TASK REQUIREMENTS: Report each line of the data below in which "consumed" appears.
****************
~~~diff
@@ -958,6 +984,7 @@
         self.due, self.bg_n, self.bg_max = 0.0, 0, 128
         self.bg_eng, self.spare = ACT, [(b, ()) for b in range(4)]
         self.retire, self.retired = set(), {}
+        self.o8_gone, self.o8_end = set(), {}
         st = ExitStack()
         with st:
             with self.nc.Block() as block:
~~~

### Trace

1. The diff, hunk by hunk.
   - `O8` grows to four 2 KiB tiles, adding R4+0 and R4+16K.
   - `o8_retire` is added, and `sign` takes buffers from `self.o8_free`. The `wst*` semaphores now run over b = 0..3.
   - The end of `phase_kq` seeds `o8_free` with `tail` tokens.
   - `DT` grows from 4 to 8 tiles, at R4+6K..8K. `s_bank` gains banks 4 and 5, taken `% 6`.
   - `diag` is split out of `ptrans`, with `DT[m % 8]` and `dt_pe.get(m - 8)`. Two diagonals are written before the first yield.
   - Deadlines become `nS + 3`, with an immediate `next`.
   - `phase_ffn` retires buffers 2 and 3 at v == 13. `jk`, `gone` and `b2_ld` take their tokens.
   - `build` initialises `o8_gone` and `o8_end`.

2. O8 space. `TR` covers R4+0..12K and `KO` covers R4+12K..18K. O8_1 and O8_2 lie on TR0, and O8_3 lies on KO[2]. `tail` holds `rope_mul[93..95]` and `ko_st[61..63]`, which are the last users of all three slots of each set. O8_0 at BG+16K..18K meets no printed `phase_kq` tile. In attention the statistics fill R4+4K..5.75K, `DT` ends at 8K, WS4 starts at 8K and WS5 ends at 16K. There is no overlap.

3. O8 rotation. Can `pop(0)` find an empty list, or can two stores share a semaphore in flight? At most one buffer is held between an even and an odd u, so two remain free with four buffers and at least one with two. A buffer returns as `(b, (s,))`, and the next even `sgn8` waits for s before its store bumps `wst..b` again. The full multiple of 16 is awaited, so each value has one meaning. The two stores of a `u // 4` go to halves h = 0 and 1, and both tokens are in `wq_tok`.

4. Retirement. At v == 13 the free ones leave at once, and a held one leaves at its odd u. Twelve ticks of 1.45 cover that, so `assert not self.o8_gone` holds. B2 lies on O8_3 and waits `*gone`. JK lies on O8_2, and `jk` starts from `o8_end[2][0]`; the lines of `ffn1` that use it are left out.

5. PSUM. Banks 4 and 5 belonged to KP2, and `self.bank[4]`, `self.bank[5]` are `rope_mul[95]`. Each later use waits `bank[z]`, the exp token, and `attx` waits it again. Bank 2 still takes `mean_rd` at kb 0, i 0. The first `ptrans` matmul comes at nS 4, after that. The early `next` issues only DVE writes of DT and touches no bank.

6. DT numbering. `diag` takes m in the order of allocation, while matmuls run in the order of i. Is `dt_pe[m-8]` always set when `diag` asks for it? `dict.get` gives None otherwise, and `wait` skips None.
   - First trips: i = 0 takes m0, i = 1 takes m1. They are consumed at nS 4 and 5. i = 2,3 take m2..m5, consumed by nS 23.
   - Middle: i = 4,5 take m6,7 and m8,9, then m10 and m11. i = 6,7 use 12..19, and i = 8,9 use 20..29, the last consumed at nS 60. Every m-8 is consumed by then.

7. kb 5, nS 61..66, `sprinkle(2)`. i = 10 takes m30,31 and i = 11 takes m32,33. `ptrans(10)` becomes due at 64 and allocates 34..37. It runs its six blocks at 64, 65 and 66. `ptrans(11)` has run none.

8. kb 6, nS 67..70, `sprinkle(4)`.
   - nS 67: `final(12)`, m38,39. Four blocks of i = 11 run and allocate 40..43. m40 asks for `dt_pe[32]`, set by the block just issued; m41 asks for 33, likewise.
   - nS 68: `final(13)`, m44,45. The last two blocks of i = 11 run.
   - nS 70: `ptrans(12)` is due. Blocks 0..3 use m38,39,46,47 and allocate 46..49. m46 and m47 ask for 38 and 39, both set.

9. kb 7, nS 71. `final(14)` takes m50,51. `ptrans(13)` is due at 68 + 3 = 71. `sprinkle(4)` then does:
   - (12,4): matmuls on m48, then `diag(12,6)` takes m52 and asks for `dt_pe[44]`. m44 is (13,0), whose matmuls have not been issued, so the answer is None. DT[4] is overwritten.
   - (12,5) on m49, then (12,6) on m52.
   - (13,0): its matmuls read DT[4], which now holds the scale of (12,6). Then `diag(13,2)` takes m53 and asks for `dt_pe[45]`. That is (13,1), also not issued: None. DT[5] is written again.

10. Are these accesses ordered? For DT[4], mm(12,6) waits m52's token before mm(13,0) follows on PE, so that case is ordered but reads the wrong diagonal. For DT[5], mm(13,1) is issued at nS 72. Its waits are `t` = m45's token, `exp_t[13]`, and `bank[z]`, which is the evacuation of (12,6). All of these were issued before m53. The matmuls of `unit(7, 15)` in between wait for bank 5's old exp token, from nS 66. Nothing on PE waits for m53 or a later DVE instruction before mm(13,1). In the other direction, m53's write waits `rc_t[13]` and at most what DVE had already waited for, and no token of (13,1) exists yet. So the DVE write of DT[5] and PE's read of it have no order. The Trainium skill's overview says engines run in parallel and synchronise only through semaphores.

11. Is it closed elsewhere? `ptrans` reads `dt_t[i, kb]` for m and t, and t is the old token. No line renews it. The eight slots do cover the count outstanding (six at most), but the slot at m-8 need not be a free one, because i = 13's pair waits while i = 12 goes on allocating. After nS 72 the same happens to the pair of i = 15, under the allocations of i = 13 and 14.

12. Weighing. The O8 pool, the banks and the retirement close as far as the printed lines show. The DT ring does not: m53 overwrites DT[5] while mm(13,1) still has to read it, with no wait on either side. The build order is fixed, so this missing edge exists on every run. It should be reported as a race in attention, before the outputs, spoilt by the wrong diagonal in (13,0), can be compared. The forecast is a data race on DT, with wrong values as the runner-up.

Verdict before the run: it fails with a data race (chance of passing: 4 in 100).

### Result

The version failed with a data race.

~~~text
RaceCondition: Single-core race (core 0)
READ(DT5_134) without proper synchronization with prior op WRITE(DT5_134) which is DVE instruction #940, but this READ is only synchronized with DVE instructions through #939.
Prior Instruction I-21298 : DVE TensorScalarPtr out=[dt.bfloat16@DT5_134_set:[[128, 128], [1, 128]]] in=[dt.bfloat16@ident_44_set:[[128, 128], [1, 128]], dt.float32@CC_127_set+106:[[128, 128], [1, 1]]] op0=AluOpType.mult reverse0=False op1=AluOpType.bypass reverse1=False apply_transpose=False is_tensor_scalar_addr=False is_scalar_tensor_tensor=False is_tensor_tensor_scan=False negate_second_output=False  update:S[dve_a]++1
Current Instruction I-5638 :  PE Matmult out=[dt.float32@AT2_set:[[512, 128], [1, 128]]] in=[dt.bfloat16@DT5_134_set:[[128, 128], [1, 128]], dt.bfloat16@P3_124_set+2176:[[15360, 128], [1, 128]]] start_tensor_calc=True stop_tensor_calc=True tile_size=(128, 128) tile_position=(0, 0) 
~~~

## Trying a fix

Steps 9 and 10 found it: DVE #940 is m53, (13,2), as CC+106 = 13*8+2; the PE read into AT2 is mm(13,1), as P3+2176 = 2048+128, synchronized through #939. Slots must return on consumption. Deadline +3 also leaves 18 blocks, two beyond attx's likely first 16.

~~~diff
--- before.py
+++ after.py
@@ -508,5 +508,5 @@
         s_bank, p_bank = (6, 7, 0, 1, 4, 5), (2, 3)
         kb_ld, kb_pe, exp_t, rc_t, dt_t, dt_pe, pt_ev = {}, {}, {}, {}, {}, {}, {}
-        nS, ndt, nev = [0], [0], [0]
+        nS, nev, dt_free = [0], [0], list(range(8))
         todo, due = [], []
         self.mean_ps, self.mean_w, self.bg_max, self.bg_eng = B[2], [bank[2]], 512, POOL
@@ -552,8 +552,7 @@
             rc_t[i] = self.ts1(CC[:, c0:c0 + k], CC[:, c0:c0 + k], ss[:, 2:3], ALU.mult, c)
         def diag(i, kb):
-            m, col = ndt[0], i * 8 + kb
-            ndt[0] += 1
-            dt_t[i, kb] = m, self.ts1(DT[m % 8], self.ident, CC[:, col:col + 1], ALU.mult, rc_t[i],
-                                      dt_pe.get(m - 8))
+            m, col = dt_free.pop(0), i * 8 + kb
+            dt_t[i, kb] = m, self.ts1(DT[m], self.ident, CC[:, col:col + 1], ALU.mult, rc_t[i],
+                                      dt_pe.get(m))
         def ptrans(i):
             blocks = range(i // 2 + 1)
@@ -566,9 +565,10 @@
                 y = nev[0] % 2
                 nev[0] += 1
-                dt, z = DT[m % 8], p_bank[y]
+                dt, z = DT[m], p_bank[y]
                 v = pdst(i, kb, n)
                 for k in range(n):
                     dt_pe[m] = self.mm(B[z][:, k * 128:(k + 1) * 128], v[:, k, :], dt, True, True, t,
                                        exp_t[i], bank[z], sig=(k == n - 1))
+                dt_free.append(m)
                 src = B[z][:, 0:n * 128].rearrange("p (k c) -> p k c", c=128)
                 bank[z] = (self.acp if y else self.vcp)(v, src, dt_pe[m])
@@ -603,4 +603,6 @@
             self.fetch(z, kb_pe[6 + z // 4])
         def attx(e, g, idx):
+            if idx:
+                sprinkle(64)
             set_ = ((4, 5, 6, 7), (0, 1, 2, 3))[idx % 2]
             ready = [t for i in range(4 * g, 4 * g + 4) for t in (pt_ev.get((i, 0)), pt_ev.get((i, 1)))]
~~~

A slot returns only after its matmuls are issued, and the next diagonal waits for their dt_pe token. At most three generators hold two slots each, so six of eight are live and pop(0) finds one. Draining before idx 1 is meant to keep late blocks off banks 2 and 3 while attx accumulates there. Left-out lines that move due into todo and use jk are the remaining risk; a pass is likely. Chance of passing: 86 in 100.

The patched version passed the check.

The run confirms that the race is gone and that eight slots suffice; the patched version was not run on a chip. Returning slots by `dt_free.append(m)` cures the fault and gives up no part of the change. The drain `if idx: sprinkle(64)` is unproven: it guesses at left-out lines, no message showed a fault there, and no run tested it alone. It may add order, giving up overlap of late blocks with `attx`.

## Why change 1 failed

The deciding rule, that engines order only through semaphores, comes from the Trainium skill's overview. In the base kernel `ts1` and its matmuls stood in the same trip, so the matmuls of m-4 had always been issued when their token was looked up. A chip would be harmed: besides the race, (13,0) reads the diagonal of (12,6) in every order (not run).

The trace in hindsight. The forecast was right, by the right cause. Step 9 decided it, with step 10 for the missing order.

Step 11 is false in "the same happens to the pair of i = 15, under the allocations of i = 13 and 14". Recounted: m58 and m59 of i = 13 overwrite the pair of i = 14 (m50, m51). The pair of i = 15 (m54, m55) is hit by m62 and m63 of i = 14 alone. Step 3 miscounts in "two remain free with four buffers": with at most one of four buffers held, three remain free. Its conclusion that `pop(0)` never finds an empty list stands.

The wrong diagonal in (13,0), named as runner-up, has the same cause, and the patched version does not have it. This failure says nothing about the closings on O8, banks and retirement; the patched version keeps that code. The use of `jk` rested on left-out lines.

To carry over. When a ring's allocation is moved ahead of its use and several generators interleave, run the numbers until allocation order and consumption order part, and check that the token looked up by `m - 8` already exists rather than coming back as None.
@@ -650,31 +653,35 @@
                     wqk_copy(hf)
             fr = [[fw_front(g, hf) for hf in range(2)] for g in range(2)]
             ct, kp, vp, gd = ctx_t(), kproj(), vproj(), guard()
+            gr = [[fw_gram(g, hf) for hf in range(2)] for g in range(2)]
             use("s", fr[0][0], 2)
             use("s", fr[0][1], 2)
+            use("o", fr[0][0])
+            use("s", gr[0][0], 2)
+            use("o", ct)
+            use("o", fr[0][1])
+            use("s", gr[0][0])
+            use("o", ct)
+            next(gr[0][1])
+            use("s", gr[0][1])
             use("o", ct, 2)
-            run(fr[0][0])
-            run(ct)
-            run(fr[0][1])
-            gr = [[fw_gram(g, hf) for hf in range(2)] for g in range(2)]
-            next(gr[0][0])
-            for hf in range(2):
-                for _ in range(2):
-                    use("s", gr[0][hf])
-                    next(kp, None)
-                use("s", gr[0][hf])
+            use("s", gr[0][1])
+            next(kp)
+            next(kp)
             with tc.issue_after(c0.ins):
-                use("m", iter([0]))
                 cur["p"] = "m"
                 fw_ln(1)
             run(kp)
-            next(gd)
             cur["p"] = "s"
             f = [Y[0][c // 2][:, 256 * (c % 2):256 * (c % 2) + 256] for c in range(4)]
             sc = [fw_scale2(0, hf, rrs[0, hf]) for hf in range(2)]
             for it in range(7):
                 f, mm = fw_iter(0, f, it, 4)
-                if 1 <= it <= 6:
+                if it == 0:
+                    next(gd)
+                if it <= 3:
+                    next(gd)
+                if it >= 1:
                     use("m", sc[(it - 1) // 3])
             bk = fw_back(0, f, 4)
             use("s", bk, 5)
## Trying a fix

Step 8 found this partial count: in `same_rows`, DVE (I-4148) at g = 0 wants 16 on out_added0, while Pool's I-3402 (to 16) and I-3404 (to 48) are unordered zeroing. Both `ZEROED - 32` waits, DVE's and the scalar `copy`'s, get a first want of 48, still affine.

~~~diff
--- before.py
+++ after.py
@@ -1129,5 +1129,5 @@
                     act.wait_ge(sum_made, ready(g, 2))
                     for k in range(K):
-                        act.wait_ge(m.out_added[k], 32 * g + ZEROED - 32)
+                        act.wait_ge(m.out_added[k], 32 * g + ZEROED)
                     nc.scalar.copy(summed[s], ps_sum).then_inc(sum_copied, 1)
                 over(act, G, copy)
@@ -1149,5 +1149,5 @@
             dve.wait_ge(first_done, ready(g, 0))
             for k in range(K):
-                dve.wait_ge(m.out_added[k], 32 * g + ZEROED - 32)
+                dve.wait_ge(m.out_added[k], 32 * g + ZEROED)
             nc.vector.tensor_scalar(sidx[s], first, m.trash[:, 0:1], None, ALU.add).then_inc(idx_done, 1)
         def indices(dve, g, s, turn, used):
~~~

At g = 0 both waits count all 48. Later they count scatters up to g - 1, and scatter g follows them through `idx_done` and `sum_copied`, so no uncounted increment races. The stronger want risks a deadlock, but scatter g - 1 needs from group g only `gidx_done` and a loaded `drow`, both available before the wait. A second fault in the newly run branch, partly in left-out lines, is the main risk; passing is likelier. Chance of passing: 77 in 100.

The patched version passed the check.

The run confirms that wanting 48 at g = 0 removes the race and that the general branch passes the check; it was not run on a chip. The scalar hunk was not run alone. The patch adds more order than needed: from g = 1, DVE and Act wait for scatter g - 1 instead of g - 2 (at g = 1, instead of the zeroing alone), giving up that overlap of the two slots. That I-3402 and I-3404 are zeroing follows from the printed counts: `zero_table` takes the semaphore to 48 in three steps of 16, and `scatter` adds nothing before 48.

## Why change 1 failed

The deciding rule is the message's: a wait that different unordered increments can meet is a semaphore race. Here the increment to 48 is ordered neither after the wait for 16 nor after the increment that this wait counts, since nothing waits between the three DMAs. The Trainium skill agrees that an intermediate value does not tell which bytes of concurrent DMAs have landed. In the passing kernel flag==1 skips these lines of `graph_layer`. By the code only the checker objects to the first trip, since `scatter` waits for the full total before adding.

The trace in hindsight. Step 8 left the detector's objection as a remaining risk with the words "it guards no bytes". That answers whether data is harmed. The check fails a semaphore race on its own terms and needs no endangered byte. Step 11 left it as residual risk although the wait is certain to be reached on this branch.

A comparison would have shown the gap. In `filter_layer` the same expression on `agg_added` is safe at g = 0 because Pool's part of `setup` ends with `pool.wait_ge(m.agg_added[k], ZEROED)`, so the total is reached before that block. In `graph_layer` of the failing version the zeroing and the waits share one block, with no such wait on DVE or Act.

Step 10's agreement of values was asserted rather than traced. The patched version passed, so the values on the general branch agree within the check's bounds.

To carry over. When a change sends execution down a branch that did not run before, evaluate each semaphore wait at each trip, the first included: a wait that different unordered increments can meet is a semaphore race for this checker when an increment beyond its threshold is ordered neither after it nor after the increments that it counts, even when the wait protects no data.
****************
FINAL ANSWER:
   - First trips: i = 0 takes m0, i = 1 takes m1. They are consumed at nS 4 and 5. i = 2,3 take m2..m5, consumed by nS 23.
   - Middle: i = 4,5 take m6,7 and m8,9, then m10 and m11. i = 6,7 use 12..19, and i = 8,9 use 20..29, the last consumed at nS 60. Every m-8 is consumed by then.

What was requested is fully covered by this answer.